The cruise industry, which was booming again after the corona pandemic, is only making slow progress in terms of climate protection, according to a study by the environmental organization Nabu. "It seems outdated that the majority of large ships are still using the particularly toxic but cheap heavy oil," said Nabu Federal Managing Director Leif Miller at the presentation of the 11th Nabu Cruise Ranking 2023.
The Nabu shipping expert, Sönke Diesener, also emphasized in Hamburg: "It is very welcome that the first have finally found a way towards climate neutrality." However, the pace must increase significantly.
The industry association Clia, on the other hand, sees the shipping companies on the right track, as they want to offer carbon-free cruises worldwide by 2050. "This industry-wide ambition exceeds the goals set by governments at the national and international levels." The cruise industry is already making huge investments to become one of the most sustainable forms of vacation travel, emphasized the association Cruise Lines International (Clia).
Havila and Hurtigruten are ahead
Nabu surveyed 13 cruise providers that are relevant to German customers. Among other things, the topics of climate strategy, climate protection measures, shore power, nitrogen oxide catalysts and soot particle filters were discussed. The ranking is based on the information provided by the shipping companies, said Diesener.
The Norwegian shipping companies Havila and Hurtigruten are in first and second place when it comes to measures to reduce emissions. The German shipping companies Aida Cruises, TUI Cruises and Hapag-Lloyd Cruises took third, fifth and ninth place. The cruise giant Carnival, with brands such as Carnival Cruise Line, Costa and Cunard, came in last place among the providers evaluated.

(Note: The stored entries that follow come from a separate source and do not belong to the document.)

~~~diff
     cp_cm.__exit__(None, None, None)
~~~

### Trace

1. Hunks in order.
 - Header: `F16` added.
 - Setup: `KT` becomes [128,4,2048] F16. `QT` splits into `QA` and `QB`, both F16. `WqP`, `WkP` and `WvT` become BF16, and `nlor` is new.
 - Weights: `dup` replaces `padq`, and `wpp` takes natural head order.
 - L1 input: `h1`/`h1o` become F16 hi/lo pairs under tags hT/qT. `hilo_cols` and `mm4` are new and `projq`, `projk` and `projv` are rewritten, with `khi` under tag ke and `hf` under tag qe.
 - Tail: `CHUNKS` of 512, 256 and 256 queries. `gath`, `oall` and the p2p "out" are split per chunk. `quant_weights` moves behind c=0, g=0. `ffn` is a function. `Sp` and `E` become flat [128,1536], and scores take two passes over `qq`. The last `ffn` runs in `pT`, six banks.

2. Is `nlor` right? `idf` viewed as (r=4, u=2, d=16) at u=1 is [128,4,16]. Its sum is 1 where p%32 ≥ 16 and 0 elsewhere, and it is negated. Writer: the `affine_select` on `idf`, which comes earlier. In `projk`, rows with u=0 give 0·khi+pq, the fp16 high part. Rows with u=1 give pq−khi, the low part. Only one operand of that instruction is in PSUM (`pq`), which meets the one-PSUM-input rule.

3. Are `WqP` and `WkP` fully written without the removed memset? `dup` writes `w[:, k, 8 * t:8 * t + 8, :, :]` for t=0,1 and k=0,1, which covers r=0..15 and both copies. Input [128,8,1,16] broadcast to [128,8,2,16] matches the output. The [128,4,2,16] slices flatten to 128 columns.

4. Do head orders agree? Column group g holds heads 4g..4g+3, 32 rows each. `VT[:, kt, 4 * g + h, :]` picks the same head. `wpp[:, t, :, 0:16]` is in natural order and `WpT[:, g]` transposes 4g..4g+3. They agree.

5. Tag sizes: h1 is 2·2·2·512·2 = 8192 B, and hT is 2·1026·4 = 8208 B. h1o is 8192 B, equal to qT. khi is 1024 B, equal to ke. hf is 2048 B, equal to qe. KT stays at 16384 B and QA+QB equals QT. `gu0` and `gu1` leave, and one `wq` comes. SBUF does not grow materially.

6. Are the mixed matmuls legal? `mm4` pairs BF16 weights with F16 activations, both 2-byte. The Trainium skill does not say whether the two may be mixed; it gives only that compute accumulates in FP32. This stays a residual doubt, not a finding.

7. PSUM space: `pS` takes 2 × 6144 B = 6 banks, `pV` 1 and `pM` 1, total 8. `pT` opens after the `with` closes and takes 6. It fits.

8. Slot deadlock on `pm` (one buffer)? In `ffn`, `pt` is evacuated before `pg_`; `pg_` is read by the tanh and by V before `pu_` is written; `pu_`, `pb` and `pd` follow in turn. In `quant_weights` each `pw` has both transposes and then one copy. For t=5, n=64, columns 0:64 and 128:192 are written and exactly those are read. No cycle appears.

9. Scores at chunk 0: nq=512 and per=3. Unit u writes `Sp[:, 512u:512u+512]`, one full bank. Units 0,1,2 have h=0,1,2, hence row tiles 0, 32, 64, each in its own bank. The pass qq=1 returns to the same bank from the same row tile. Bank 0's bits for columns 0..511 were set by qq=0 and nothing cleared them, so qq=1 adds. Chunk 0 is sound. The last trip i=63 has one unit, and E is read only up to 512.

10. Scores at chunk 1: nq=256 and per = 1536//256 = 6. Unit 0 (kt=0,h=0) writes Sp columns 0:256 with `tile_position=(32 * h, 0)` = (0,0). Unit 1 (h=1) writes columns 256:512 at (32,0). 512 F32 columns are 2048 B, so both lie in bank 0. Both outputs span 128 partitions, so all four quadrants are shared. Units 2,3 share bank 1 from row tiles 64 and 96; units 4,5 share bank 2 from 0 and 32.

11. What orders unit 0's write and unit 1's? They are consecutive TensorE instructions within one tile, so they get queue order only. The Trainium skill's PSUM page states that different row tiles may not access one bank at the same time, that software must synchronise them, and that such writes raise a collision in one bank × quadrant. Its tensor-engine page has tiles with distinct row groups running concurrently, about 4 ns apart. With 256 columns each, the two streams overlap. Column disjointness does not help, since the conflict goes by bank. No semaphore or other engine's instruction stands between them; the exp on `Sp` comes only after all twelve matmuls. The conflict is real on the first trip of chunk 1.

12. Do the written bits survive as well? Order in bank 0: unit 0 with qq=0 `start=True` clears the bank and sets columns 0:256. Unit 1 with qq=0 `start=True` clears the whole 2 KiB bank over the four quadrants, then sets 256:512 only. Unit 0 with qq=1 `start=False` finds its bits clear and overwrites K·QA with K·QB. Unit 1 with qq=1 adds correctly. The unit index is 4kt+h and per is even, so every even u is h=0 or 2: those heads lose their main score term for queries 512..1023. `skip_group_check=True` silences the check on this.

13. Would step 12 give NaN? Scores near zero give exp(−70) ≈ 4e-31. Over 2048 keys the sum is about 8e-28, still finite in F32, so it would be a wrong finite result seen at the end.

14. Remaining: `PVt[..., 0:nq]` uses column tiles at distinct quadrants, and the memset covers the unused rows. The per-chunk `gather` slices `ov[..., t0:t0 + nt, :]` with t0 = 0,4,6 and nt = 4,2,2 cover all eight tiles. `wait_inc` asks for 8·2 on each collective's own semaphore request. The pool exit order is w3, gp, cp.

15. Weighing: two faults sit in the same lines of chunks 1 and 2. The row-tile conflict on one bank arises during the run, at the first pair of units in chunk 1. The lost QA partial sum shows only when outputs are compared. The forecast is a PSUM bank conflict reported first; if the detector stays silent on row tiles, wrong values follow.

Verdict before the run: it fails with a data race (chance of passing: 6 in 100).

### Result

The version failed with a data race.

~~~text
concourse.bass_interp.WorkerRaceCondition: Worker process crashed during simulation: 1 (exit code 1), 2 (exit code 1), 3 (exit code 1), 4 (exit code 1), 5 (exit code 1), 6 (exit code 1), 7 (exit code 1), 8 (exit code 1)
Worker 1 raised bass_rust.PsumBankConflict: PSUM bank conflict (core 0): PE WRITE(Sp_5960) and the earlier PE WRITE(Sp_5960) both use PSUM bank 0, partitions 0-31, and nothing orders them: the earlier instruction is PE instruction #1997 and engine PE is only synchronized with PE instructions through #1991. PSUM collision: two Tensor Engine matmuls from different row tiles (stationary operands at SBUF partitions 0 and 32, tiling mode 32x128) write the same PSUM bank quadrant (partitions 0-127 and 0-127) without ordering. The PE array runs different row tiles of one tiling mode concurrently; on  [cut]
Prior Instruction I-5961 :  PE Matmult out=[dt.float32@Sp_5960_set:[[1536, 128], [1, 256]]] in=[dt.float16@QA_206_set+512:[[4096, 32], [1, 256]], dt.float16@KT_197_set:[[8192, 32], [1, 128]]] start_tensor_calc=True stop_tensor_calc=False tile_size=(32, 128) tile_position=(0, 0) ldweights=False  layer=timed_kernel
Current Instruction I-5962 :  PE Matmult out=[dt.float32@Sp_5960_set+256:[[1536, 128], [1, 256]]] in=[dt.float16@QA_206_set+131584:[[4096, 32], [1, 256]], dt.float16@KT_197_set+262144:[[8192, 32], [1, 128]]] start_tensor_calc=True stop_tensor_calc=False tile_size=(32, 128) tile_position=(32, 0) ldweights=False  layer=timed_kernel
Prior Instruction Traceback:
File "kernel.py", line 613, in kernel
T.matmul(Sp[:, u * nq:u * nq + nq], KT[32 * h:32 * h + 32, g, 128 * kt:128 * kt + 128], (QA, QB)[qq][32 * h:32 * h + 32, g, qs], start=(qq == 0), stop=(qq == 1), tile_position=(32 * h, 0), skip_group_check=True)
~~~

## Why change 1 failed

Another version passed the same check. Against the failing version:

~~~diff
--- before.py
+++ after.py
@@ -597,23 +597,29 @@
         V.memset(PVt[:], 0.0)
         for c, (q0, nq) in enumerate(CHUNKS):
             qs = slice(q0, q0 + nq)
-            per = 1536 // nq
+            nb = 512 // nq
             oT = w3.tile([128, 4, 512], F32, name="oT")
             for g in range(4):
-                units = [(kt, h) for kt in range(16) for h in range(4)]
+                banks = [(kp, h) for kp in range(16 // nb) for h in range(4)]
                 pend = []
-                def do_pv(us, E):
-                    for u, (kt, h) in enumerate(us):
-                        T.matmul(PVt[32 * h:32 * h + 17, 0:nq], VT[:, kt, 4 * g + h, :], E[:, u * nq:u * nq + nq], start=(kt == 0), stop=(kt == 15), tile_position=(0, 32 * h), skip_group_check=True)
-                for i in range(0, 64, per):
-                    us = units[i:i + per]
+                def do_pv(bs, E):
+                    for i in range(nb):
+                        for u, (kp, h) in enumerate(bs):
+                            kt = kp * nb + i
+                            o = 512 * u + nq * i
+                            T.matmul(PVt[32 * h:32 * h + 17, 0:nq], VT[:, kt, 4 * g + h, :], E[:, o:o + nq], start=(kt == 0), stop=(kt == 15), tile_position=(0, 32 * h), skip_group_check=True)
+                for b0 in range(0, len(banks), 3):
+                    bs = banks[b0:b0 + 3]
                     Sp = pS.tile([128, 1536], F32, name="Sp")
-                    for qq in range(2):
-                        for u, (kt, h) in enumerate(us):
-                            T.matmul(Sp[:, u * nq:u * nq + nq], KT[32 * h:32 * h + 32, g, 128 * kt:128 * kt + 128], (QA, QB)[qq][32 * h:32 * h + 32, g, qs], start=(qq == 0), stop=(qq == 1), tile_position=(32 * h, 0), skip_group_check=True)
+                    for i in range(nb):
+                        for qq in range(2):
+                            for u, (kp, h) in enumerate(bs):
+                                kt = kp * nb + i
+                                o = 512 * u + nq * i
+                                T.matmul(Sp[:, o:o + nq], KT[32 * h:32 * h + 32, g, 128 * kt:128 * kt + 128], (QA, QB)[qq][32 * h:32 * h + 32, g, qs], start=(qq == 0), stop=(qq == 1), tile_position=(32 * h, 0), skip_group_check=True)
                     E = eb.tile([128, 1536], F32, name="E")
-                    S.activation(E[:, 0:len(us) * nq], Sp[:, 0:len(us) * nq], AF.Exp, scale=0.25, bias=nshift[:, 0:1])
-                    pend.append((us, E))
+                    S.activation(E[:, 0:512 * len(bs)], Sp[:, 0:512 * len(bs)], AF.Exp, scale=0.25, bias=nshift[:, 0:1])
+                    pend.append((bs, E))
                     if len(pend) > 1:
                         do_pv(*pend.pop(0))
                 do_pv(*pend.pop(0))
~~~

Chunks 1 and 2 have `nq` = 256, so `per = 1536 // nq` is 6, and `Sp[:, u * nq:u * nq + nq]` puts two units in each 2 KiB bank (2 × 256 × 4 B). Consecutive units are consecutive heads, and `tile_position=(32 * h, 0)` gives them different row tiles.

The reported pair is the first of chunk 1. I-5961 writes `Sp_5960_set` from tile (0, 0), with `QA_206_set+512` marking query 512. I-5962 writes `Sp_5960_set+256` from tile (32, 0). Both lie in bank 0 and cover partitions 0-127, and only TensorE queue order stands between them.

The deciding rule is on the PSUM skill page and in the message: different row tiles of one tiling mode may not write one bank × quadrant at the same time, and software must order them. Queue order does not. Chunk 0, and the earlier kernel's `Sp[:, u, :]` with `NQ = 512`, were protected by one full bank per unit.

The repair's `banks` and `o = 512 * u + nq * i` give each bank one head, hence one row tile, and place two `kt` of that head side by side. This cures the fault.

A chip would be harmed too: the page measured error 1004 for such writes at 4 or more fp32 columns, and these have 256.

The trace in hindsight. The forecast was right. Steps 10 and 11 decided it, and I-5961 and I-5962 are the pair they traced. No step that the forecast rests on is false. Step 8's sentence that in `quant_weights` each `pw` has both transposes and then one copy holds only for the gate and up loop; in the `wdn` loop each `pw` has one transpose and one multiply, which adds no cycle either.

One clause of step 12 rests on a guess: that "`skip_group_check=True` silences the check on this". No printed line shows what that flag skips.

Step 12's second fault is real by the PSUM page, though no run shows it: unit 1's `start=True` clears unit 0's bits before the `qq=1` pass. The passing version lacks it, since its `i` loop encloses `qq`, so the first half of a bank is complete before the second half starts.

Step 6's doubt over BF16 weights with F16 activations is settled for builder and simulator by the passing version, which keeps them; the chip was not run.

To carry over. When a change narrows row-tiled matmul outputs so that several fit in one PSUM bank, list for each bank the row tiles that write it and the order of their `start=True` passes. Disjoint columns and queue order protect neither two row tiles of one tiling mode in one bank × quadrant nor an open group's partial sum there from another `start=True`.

The Norwegians operate smaller ships, which are often better equipped and are subject to stricter regulations in their country, Diesener explained the good positions of these shipping companies. For the individual passengers, however, this does not mean that they are traveling in a climate-friendly manner. "If you can afford to go to Antarctica with 100 people - and everyone has a suite (...), you have a gigantic ecological footprint." On the other hand, those who travel on an Aida ship with 6,000 passengers trimmed for energy efficiency are not doing well in comparison, but better off.
Nabu expert: Heavy oil quota too high
"We're still a long way from being carbon neutral, and we're also a long way from being environmentally friendly," emphasized Diesener. Because although emissions would have to be drastically reduced, they continued to rise. "Of particular concern is the sharp increase in methane emissions from LNG use." These are over 80 times more harmful to the climate than CO2.
He was also annoyed with regard to the heavy oil quota of around 50 percent for cruise ships. The shipping companies could stop this immediately and without major modifications by using heavy-metal-free marine diesel. "No understanding," complained the cruise expert. This puts the industry in last place in the entire civil shipping industry. Even container ships would only be operated with 18 percent heavy fuel oil.
Hamburg's Nabu boss Malte Siegert welcomed the agreement of some cruise lines with Hamburg to use shore power. However, the actual use is still too low and not mandatory. This joined Clia demands to build significantly more shore power infrastructure. However, he also admitted that these systems are not trivial, a cruise ship, which is usually in port for 40 percent of the travel time, consumes as much electricity as a small town.
So far, many ships have kept their engines running in port to supply themselves with electricity - with the corresponding exhaust gases and CO2 emissions. According to Clia, emissions in the port alone "can account for between 6 and 10 percent of a cruise ship's total CO2 emissions".